Enquanto o autor dava entrevistas a jornais e programas de TV, sociedades e associações de donas de casa demonstraram impressionante capacidade de mobilização contra os comics. Imediatamente promoveram discussões públicas que tentaram elucidar as mensagens subliminares denunciadas pelo conceituado psiquiatra. Com a pressão da mídia, organizaram boicotes a bancas, supermercados e lojas de conveniência que vendiam comics. Muitas escreveram milhares de cartas para pressionar políticos e autoridades a tomarem alguma atitude contra os editores de comics.

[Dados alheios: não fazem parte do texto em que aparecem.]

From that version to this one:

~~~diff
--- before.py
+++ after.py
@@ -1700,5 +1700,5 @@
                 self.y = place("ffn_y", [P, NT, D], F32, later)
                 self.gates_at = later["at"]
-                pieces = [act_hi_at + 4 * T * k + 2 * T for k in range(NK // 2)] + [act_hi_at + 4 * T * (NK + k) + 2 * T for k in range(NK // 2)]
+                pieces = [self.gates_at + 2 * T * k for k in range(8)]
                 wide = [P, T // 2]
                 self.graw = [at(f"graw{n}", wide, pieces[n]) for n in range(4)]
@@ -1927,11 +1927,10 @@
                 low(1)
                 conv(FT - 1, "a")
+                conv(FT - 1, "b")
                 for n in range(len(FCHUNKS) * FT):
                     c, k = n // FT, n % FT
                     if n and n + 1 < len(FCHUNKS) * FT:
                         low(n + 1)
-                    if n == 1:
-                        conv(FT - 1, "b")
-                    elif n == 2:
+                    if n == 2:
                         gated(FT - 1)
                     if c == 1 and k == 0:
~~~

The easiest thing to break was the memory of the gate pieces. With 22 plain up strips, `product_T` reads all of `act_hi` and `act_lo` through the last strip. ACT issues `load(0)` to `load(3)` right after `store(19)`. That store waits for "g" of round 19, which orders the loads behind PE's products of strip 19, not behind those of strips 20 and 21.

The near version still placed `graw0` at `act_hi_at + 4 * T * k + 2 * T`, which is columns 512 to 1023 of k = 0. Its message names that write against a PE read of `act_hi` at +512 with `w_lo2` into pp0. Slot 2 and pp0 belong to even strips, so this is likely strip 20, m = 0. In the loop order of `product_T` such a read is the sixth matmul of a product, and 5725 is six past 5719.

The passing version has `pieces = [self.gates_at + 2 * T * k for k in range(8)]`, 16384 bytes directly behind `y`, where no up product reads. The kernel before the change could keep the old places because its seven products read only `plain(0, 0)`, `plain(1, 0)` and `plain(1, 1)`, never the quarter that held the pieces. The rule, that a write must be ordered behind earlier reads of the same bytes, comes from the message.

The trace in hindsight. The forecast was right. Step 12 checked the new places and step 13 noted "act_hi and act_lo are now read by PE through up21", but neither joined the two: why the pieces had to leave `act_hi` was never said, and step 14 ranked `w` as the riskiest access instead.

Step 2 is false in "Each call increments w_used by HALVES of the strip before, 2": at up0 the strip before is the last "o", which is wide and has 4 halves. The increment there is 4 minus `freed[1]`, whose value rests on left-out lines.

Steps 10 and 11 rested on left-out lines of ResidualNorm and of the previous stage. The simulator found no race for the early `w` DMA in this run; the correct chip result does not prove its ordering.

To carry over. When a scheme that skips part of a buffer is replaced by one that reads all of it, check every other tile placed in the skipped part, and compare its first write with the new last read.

Ao mesmo tempo, os pequenos diários, de alcance restrito, dirigidos à família americana, publicaram exaustivamente, durante todo o primeiro semestre de 1954, vários artigos sobre o problema. A cruzada, enfim, estabeleceu-se em praça pública. Os jornais americanos passaram a publicar fotos de manifestações de mães que transformaram em rotina a queima de milhões de revistas em quadrinhos em fogueiras pelas ruas, praças, pátios de escolas e fundos de quintal. A destruição dos gibis pelo fogo quase sempre era assistida por uma plateia atônita, formada por crianças e adolescentes obrigados pelos pais a acompanharem a destruição de suas coleções como forma de aprenderem a “lição”.
Por fim, o Congresso americano decidiu adotar uma postura mais rígida sobre o assunto. Na verdade, o livro de Wertham reacendeu uma discussão que havia feito algum barulho até o ano anterior, 1953. Desde 1950, os senadores estavam de olhos nos editores de quadrinhos por causa de seus artigos. Chegaram a criar uma subcomissão para investigar o aumento da delinqüência juvenil nos EUA e falou-se em averiguar se o fenômeno tinha algo a ver com o consumo de quadrinhos. Sem resultados práticos, a subcomissão foi deixada de lado até ser reativada em 1o de junho de 1953. Quando o livro de Wertham saiu, a averiguação avançara pouco. Com a pressão provocada pelas denúncias do psiquiatra, os senadores se viram obrigados a acelerar o processo, além de agir com mais rigor, colocando os comics à frente do problema.
“Sementes da Violência” chega a citar os quadrinhos positivamente, como um meio interessante de atrair o interesse dos adolescentes para a educação escolar. O filme não envelheceu. Apesar do tom de cartilha em alguns momentos, como no longo alerta feito no início por um narrador sobre os males que afetavam os jovens, a história continua vigorosa. Quem rouba a cena é Sidney Poitier, que faz um líder rebelde que acaba por se redimir – no filme, ele tem convincentes 17 anos, na vida real, 28. Doze anos depois, ele faria um filme semelhante, uma espécie de continuação, “Ao Mestre com Carinho”, em que interpreta um professor – dessa vez, numa história mais doce e redentora num subúrbio pobre de Londres.